What you have to do: Pull out every line below holding the word "whose".

Source information:
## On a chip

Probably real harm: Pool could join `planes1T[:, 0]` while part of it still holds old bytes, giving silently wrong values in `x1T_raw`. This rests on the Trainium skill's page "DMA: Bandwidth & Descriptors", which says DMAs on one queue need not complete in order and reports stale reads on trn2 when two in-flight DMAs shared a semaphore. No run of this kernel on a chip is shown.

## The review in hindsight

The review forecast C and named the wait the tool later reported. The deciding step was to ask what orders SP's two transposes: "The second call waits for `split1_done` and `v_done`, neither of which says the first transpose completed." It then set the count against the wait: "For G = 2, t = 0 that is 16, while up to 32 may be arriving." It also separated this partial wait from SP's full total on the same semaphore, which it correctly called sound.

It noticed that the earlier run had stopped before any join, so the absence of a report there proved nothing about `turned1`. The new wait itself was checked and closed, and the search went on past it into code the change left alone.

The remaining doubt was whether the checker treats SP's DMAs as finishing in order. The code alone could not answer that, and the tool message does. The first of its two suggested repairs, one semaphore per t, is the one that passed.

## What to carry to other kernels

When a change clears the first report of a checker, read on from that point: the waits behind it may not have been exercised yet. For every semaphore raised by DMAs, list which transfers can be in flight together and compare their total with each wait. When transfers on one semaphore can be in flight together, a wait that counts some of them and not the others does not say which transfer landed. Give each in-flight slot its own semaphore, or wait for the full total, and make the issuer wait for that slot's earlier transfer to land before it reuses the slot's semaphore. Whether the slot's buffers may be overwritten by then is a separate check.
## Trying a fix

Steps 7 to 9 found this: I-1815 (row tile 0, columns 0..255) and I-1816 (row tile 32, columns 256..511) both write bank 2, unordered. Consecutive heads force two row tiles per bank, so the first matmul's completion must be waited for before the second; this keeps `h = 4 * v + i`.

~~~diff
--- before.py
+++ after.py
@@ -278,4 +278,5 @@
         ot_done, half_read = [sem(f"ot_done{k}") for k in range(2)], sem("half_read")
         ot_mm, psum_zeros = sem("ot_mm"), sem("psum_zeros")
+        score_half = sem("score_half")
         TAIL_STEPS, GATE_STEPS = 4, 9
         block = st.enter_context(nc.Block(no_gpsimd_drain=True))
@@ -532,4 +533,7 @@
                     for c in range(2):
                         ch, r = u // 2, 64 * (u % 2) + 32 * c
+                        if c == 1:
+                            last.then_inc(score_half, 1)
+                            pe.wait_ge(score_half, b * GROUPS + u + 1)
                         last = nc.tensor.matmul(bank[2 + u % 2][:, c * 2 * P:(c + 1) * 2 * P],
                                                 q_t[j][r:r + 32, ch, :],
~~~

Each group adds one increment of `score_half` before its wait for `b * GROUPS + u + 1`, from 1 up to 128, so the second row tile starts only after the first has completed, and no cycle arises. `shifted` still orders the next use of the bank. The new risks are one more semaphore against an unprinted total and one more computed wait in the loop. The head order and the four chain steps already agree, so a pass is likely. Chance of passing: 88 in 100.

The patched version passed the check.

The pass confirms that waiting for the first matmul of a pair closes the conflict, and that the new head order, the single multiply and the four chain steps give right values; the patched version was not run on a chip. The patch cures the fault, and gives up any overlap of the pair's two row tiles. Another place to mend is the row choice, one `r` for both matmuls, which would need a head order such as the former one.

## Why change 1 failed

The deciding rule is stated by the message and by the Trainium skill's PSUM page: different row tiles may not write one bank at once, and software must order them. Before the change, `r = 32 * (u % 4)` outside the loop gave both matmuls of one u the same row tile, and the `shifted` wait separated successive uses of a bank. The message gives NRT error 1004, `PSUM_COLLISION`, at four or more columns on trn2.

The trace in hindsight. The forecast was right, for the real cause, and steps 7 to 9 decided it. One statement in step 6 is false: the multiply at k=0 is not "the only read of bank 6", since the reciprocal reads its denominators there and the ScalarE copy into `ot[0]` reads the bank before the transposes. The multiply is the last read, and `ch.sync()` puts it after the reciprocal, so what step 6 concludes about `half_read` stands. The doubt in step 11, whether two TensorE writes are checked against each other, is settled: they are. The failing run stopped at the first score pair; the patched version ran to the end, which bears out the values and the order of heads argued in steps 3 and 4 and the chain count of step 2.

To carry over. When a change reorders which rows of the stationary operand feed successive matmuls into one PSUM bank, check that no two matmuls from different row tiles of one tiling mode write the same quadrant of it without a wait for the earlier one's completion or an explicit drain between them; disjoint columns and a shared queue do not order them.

==

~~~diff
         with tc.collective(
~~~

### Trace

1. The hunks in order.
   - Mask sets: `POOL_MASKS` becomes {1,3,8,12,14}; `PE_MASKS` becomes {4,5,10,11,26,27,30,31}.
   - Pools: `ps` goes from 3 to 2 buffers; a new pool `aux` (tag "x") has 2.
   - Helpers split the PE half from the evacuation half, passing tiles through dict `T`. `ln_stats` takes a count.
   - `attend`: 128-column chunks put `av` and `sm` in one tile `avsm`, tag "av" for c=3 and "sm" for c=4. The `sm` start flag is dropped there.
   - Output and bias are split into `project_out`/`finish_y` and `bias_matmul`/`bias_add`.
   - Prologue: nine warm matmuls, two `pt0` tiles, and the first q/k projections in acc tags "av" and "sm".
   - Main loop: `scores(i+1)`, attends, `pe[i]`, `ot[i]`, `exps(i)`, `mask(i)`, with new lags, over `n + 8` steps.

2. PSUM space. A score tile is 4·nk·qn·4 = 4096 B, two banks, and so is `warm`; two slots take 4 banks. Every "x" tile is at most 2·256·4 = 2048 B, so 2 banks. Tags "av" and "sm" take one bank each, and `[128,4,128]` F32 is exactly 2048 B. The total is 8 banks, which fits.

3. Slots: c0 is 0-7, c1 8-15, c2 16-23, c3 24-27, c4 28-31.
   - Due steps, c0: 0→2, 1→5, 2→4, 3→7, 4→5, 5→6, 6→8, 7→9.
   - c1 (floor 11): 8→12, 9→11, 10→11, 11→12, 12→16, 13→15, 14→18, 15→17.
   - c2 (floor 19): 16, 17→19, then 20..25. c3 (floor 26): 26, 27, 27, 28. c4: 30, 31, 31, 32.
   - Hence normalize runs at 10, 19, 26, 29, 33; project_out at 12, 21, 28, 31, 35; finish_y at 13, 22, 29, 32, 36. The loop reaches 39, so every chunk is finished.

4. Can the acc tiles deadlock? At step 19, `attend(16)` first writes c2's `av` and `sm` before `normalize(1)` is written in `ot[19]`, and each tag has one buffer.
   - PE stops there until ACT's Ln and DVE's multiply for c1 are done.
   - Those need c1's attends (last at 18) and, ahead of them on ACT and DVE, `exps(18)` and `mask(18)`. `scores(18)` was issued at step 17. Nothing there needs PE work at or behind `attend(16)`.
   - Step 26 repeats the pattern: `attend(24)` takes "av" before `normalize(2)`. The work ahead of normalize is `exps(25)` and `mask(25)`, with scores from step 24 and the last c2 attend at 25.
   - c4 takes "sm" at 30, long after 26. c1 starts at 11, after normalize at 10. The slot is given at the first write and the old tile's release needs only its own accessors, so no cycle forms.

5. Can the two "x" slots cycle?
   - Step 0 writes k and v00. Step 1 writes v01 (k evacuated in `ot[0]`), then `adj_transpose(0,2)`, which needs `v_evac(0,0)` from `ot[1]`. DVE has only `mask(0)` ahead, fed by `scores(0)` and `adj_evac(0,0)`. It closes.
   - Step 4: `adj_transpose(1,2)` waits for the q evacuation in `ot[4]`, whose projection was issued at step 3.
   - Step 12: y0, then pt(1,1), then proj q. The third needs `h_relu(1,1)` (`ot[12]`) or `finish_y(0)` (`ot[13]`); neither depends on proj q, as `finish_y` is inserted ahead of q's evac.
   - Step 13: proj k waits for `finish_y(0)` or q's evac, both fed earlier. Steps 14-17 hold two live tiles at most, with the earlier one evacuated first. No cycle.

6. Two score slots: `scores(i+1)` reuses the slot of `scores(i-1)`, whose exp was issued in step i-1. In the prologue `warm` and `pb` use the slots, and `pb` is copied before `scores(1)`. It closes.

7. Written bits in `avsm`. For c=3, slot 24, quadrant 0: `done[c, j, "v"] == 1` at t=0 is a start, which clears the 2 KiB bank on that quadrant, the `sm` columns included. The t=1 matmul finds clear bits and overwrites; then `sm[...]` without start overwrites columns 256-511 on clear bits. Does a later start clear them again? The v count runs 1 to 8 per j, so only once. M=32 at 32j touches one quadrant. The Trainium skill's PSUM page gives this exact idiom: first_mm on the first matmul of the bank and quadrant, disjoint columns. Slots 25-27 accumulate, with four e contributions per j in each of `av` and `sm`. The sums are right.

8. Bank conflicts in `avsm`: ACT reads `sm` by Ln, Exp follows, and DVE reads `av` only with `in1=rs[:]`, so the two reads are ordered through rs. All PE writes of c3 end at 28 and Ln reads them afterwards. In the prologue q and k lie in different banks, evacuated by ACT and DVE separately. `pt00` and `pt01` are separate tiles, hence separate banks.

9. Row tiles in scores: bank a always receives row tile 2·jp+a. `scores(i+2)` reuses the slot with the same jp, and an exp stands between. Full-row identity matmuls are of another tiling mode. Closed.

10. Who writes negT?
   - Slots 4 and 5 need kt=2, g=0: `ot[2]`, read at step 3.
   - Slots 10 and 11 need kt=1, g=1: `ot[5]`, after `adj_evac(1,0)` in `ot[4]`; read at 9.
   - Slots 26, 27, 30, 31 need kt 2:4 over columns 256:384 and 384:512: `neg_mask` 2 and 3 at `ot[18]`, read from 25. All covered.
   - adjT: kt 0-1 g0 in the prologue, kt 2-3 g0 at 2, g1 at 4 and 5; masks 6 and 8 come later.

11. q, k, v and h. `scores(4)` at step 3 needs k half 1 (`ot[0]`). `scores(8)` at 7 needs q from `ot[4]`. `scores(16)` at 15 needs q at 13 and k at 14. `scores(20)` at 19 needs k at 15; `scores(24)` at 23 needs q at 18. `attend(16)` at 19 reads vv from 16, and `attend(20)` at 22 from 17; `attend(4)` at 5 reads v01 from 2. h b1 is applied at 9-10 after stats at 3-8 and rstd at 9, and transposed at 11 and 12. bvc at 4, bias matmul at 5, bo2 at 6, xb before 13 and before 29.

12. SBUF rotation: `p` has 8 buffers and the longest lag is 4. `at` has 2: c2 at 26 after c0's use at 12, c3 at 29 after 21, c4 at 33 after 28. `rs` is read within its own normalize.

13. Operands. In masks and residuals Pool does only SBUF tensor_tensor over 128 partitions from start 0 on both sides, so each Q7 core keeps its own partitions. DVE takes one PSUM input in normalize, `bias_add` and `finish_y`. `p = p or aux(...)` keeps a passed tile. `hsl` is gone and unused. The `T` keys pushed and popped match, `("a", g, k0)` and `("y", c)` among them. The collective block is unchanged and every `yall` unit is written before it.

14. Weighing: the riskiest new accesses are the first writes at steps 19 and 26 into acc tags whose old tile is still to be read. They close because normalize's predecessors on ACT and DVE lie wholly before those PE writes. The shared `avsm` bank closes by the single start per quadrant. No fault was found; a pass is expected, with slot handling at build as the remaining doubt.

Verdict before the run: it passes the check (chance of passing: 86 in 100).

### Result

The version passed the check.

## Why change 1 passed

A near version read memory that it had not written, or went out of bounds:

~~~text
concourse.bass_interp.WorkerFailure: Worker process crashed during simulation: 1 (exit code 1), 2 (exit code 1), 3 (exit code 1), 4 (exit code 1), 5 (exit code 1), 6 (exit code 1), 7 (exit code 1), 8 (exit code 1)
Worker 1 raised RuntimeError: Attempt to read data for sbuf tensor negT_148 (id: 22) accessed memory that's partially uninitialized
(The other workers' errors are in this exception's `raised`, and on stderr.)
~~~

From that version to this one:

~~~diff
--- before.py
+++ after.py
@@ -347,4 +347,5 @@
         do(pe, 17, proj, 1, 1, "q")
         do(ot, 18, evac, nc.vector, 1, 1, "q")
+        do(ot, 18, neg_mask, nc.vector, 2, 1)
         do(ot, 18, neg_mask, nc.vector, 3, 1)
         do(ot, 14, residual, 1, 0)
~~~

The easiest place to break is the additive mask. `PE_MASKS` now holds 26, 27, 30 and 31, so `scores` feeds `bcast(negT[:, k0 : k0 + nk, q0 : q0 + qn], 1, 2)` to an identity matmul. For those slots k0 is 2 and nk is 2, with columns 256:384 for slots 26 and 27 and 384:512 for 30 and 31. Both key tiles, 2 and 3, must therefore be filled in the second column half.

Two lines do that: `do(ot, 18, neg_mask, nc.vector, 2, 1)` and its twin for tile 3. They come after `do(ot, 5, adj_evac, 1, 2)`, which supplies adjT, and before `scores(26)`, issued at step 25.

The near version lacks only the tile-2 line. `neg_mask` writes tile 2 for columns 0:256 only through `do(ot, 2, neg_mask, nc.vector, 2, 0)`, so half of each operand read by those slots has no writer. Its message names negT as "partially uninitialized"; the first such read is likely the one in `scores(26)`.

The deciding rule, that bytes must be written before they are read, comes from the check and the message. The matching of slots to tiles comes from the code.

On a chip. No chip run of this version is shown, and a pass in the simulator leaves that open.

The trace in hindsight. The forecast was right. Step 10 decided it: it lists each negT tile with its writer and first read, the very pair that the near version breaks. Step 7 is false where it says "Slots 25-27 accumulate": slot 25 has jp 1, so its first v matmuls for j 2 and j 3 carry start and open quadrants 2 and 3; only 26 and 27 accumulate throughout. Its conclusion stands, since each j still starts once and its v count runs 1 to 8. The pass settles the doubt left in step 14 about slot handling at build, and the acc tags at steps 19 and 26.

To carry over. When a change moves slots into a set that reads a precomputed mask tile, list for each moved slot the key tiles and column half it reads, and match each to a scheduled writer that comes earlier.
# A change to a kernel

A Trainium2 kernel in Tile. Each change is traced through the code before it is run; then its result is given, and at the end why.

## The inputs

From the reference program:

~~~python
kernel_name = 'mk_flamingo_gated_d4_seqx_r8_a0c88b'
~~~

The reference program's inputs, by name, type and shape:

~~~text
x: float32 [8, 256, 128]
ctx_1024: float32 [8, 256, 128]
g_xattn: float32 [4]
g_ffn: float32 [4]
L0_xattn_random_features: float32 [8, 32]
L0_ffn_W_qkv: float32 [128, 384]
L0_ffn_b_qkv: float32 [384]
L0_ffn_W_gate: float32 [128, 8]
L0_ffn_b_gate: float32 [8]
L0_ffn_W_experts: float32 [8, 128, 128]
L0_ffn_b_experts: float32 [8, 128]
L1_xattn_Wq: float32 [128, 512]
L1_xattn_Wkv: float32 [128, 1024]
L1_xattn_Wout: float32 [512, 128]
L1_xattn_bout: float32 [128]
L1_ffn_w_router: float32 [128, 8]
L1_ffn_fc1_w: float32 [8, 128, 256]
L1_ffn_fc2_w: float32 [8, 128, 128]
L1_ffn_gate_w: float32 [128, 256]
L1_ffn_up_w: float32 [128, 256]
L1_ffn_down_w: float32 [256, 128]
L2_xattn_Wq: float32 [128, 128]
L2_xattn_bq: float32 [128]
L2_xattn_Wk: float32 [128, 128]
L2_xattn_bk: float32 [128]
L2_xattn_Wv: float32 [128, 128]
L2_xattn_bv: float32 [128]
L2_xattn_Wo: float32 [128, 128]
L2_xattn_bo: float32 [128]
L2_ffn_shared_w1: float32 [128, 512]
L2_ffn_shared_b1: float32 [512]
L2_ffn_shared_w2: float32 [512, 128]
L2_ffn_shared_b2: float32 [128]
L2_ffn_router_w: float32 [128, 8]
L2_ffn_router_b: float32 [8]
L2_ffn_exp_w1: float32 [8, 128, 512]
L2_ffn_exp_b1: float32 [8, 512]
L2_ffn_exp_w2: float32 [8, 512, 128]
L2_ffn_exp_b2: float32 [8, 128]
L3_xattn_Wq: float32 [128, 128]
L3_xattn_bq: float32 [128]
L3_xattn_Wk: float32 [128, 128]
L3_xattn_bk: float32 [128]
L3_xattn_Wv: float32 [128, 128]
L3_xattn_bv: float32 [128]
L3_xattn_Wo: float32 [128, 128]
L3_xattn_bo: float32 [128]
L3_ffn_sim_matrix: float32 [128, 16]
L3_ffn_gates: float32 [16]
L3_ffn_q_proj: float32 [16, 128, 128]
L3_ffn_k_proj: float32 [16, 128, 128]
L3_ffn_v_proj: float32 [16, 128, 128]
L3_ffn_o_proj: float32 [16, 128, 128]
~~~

Solved problem:
   - Step 4: `adj_transpose(1,2)` waits for the q evacuation in `ot[4]`, whose projection was issued at step 3.
6. Two score slots: `scores(i+1)` reuses the slot of `scores(i-1)`, whose exp was issued in step i-1. In the prologue `warm` and `pb` use the slots, and `pb` is copied before `scores(1)`. It closes.
14. Weighing: the riskiest new accesses are the first writes at steps 19 and 26 into acc tags whose old tile is still to be read. They close because normalize's predecessors on ACT and DVE lie wholly before those PE writes. The shared `avsm` bank closes by the single start per quadrant. No fault was found; a pass is expected, with slot handling at build as the remaining doubt.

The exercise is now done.